Los aullidos de los perros y los perros mismos son en el ambiente del poblado, la alegoría de los yonquis, en su situación marginal y en la irracionalidad de su adicción. La gente en los fumaderos se aleja de los perros callejeros, como Lolo había visto que los viajeros en la terminal del aeropuerto de Barajas habían evitado a su hermana. La alegoría explica por qué Lolo se encapricha con la perrita Fuga. Pertenece a Tino Culata, que cría perros de pelea. Los Culata y los Tiznaos son las dos «familias reales» de gitanos que son dueños del poblado porque se reparten el negocio de la venta de droga. En ese lugar, las perspectivas del animal no son mejores que las de Lena. «Van a torturarlo hasta convertirlo en una fiera», le cuenta Mikis a Lolo, creyendo que Fuga es macho: «Le darán anfetaminas para que se enganche y luego se las quitarán de golpe, lo dejarán sin comer durante días […] cuando por fin lo suelten en las peleas, sólo querrá matar». Al darse cuenta de que, en realidad, la perrita es hembra, no mejora su profecía: «la dedicarán a la cría hasta que la revienten a partos y luego la echarán a los perros de pelea», dice el yonqui. El añadido de Mikis completa la violencia de la imagen: «lo mismo se la come uno de sus hijos». Esas imágenes de perros olvidados, sin rumbo, que pelean y mueren nos acompañan durante toda la lectura. Y hacia la mitad del libro ya hemos aprendido a reconocerlas como el vocabulario de la tragedia que define a la drogadicción: la violencia a la que están expuestos los yonquis y el sufrimiento de sus familias, que, sin saber nada de ellos, imaginan lo peor y, la mayoría de las veces, aciertan.

El dolor ha sido la obsesión de la obra de Barrios durante más de un lustro. Todo arde viene a cerrar una trilogía que se inicia con el libro de cuentos Ocho centímetros, publicado por la editorial Páginas de Espuma en 2015, y continúa con el poemario La luz de la dinamo, ganador del VII Premio Iberoamericano de Poesía Hermanos Machado y editado por la Fundación José Manuel Lara, en la colección Vandalia en 2017. De hecho, el relato del que la colección toma su título también trata de la búsqueda de un familiar en una chabola de yonquis manejada por gitanos.
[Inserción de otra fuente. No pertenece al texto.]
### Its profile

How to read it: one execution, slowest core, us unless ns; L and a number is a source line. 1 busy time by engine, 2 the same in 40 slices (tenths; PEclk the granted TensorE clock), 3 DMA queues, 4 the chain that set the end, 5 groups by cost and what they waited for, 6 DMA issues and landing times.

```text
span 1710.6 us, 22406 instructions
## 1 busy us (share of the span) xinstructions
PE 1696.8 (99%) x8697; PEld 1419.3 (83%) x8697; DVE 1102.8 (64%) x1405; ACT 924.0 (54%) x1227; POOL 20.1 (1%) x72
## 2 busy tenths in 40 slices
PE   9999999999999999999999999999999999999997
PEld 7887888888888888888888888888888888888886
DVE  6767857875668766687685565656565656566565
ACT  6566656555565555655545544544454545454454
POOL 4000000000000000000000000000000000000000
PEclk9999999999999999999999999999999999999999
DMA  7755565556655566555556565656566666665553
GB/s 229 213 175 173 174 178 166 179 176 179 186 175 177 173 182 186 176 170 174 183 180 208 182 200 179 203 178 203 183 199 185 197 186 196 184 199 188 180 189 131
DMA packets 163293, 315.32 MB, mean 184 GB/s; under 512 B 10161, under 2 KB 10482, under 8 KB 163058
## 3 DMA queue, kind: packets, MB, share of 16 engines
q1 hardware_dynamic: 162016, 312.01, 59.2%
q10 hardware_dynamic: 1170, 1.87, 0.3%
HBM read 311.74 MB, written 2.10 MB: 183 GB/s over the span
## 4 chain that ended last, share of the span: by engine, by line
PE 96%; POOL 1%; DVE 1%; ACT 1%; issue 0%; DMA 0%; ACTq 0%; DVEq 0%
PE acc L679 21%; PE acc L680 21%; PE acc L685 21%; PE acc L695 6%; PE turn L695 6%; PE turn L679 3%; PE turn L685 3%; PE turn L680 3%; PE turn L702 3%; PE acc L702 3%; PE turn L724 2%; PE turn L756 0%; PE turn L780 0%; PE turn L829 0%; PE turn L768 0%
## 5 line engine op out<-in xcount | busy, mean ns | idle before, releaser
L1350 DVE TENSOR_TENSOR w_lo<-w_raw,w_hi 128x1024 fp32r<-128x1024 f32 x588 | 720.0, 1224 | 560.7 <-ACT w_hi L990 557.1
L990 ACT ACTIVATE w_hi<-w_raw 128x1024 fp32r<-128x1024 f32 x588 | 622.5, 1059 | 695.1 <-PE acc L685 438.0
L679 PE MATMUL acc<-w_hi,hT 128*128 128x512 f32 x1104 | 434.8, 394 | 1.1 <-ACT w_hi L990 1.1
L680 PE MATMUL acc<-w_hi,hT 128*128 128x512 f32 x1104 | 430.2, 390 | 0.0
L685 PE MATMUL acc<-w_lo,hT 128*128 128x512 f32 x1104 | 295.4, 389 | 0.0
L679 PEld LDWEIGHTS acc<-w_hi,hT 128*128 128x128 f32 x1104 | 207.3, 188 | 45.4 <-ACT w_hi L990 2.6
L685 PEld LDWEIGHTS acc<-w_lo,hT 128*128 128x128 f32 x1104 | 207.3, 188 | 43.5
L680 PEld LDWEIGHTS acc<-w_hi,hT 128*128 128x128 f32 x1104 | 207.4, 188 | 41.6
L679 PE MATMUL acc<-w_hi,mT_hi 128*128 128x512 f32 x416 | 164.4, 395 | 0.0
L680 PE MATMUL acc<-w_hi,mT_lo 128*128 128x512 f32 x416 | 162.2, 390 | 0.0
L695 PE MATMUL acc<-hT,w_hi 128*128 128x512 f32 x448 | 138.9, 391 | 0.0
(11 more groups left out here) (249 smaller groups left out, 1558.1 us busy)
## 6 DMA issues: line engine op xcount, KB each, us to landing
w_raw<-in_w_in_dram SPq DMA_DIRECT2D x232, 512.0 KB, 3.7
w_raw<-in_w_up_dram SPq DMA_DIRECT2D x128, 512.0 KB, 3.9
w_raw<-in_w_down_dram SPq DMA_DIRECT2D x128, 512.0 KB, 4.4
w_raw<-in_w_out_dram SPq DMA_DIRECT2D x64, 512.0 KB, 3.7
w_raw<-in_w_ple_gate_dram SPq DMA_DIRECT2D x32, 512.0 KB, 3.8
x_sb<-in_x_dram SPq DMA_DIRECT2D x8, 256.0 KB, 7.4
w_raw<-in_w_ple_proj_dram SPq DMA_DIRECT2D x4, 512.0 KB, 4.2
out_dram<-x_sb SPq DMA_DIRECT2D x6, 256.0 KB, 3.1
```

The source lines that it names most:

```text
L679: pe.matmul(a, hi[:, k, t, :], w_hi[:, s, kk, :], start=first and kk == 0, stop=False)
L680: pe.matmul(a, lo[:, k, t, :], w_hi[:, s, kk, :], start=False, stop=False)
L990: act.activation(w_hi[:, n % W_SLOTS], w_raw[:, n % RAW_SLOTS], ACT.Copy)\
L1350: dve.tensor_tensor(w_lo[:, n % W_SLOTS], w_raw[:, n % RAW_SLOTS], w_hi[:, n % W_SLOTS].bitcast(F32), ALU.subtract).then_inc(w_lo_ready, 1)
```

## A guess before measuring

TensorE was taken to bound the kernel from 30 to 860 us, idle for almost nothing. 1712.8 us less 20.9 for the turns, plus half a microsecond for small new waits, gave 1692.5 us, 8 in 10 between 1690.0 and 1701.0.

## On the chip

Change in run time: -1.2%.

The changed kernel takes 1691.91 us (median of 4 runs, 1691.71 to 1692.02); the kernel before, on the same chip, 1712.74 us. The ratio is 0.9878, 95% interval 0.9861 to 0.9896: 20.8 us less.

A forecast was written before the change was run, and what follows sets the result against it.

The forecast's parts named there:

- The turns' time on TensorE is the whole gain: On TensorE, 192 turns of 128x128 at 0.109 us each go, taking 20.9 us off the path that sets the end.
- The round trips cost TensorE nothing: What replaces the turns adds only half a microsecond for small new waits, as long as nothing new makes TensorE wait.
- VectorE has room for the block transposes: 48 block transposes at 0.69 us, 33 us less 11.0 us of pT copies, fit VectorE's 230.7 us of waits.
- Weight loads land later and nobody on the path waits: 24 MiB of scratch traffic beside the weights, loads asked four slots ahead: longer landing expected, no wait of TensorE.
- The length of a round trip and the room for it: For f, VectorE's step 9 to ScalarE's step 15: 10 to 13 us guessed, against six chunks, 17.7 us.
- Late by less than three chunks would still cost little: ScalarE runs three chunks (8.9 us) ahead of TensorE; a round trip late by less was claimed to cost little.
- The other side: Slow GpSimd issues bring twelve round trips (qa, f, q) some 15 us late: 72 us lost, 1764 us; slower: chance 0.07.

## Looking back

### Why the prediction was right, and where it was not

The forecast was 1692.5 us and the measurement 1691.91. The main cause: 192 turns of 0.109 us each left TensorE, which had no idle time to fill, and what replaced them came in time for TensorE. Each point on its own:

En este caso se trata de una tía que busca a su sobrina psicóloga caída en desgracia y que se acerca a un pastor evangélico de la comunidad, para que la ayude a entrar al poblado. «Aquel lugar inconcebible era el vertedero de la ciudad, el colector en el que se vaciaban las cundas», piensa en el cuento, Julia, que en el fondo no quiere encontrar como «una más entre aquellos seres desahuciados» a su sobrina: «Deseaba verla emerger de la boca negra del callejón y, al mismo tiempo, le aterrorizaba descubrirla convertida en otra. Inalcanzable ya. Perdida». De los poemas en La luz de la dinamo, la novela toma su referente mitológico y el gesto de profundizar en la infancia como territorio para explorar los problemas y los vacíos fundamentales de lo humano, la vida y la muerte. Lo que en Todo arde son reminiscencias de la leyenda de Orfeo y Eurídice, en el poemario son las tradiciones folclóricas. Allí las nanas y los cuentos de antaño se mezclan para explorar la fragilidad de la infancia, de la misma manera que en la canción «El jardín de la alegría» Lolo trata de darle sentido a la tristeza. La misma imagen de la bicicleta, la dinamo que se ilumina por momentos, remite al mundo infantil, el territorio que abandona Lolo cuando se adentra en el infierno para buscar a su hermana. La trilogía entera puede resumirse en el epígrafe de la ensayista estadounidense Elaine Scarry que da inicio a Ocho centímetros: «El dolor no tiene voz, pero, cuando encuentra una, comienza a contar un historia». Y, en su relato del sufrimiento, la prosa y el verso de Nuria Barrios la convierten en un aedo a la medida de los problemas del siglo xxi.